If a family member has been diagnosed with any form of prion disease and the genetic basis is unknown, diagnostic PRNP testing of the affected person can clarify whether other relatives are potentially at risk. A negative result in the affected person generally means the disease is sporadic rather than inherited, which removes the concern for blood relatives.

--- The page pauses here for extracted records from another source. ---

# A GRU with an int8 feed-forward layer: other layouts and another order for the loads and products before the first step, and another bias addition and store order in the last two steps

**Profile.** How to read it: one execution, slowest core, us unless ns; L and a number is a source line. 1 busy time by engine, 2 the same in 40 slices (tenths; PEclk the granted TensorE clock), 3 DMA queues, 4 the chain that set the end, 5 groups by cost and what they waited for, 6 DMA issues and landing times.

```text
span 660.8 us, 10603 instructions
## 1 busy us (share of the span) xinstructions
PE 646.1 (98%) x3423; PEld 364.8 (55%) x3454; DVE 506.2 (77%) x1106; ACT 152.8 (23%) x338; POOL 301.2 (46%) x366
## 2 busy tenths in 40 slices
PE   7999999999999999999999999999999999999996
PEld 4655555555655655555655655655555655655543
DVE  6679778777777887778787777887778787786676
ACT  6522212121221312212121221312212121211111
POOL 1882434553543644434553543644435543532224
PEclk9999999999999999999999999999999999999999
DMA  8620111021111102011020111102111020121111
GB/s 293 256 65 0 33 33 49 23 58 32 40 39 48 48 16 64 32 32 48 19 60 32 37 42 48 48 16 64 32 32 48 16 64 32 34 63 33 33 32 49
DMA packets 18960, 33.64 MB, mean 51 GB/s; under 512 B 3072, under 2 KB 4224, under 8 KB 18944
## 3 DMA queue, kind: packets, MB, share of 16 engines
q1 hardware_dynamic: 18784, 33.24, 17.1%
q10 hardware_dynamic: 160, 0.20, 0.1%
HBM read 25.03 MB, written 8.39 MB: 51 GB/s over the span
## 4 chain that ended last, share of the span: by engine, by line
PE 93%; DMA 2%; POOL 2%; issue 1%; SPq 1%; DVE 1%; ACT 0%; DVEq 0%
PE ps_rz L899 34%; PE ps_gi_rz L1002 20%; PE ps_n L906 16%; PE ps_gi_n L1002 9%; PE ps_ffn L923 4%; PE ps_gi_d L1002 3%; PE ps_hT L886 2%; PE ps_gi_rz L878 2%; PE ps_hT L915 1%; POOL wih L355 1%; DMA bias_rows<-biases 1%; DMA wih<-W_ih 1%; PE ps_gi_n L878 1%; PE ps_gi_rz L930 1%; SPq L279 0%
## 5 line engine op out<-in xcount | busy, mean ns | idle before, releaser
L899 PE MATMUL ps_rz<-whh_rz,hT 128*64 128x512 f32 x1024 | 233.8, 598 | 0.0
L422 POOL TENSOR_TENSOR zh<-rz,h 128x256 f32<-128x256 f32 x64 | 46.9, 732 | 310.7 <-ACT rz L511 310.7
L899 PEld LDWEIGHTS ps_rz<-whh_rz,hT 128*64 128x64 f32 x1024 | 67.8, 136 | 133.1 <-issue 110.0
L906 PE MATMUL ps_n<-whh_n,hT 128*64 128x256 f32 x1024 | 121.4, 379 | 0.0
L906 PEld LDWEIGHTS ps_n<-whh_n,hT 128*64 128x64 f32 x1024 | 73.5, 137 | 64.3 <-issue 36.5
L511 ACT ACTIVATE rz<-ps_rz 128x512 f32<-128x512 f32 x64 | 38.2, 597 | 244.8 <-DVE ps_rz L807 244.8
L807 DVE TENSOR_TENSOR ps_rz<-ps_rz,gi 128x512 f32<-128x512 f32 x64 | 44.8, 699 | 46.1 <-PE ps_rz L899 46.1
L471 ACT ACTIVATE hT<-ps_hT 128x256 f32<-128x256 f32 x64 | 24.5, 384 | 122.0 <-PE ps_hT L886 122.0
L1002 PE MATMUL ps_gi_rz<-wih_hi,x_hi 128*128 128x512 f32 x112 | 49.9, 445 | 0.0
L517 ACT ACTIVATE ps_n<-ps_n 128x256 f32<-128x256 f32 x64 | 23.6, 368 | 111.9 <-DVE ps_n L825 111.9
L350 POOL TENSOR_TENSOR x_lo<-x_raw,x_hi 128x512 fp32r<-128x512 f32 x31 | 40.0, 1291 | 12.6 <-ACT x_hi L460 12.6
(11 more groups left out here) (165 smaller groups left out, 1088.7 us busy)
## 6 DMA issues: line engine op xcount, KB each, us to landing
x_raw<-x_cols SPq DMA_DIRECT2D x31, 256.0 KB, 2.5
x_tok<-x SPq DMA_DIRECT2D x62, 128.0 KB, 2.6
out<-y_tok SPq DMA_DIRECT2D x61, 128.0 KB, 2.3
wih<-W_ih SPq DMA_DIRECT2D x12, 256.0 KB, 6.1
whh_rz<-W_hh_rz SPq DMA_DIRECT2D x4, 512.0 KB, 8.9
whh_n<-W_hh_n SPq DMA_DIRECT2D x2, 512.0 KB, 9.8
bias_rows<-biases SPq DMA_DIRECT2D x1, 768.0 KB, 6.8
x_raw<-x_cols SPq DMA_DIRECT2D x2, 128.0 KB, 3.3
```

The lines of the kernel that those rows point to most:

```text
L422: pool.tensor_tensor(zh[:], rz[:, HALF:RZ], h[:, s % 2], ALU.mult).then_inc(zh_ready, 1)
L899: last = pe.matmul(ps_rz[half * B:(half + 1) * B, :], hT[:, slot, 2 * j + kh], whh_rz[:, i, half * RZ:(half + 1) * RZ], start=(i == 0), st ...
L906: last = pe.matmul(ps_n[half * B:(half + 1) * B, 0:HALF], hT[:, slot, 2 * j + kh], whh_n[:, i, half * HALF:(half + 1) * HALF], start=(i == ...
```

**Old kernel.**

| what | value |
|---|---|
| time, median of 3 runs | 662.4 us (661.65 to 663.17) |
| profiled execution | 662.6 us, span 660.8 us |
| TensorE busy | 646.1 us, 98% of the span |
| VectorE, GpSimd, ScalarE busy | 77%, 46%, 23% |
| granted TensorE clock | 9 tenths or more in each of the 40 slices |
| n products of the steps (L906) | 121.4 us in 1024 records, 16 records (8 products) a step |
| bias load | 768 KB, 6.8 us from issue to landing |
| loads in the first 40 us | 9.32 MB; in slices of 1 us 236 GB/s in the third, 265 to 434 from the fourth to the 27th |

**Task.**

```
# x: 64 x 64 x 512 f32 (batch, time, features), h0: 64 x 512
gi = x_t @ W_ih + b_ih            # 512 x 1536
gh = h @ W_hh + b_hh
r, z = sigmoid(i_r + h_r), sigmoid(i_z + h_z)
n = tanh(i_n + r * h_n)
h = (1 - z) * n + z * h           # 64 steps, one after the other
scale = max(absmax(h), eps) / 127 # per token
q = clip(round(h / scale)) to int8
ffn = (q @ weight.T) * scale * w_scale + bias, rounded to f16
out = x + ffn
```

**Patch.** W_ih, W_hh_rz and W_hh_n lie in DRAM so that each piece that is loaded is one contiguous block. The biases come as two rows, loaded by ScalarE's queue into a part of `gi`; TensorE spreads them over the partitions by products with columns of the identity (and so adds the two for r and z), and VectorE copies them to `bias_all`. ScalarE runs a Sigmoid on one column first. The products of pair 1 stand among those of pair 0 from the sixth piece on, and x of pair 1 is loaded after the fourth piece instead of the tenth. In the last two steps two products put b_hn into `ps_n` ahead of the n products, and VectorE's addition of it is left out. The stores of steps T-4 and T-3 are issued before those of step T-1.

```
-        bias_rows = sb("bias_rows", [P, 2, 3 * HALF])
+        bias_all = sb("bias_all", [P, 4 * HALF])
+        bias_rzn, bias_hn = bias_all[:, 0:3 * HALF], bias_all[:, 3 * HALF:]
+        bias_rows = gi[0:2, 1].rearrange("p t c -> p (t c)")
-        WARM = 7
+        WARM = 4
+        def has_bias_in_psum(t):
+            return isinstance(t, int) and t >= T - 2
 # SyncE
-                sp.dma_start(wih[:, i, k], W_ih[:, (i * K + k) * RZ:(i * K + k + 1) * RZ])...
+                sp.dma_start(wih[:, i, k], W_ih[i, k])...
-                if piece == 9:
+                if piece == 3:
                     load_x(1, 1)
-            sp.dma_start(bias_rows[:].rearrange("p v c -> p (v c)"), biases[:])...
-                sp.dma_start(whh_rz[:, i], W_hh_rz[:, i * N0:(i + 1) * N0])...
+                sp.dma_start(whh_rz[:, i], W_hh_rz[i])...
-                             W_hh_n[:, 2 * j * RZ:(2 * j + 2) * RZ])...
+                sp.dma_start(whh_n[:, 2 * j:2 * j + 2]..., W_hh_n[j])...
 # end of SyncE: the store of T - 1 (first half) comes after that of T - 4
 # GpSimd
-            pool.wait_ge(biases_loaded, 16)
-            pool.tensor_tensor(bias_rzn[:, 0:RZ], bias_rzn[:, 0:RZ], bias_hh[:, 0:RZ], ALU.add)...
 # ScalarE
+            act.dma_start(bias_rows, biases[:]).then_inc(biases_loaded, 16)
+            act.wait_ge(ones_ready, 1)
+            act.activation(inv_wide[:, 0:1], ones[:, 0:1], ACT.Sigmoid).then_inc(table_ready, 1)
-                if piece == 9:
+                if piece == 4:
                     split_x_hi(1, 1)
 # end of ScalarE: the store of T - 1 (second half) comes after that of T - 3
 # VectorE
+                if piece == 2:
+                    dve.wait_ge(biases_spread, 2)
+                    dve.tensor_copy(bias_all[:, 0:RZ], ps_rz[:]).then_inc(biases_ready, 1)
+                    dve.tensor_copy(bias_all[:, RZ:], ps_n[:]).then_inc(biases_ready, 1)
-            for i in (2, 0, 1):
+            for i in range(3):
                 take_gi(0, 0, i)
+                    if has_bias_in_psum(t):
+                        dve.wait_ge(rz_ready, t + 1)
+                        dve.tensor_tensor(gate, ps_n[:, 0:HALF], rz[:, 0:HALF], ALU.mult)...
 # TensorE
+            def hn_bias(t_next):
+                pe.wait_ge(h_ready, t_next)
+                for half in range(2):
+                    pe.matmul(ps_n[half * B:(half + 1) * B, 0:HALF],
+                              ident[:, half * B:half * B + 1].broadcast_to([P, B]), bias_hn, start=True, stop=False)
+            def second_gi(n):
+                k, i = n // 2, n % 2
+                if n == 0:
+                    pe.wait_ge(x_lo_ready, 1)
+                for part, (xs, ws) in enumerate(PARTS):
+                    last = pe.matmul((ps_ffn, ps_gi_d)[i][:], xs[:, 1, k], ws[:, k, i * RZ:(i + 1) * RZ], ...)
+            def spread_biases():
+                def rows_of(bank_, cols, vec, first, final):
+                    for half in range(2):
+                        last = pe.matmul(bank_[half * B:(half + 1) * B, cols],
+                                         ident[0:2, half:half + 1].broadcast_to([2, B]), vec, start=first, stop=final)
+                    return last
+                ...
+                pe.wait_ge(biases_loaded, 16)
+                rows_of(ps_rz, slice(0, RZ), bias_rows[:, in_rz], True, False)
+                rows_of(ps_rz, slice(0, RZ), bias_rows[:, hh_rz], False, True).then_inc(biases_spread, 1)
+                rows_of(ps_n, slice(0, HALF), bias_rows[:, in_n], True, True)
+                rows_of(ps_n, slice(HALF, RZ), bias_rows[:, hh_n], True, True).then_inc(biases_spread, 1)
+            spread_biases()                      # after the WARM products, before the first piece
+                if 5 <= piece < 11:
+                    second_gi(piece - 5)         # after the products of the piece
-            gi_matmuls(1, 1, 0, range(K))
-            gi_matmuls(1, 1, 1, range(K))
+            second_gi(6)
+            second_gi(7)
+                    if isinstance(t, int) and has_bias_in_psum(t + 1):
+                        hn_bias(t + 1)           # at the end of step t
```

What Science Is Working Toward
No drug or vaccine can currently prevent prion diseases in humans, but research is targeting several points in the process. One approach focuses on stabilizing the normal prion protein so it resists being converted into its misfolded form. Another aims to reduce the amount of normal prion protein the body produces in the first place, since less raw material means fewer opportunities for misfolding. Researchers have also explored disrupting the specific cellular locations where conversion happens, particularly cholesterol-rich areas on cell membranes called lipid rafts. Depleting cholesterol from these sites appears to slow the misfolding process in laboratory settings.
Antibody-based therapies that bind to either the normal or misfolded prion protein are also under investigation, along with enzymes capable of breaking down misfolded prions. One engineered enzyme achieved a greater than ten-million-fold reduction in prion infectivity under laboratory conditions, though translating that to a human therapy remains a distant goal. For now, prevention depends entirely on the exposure-reduction strategies outlined above.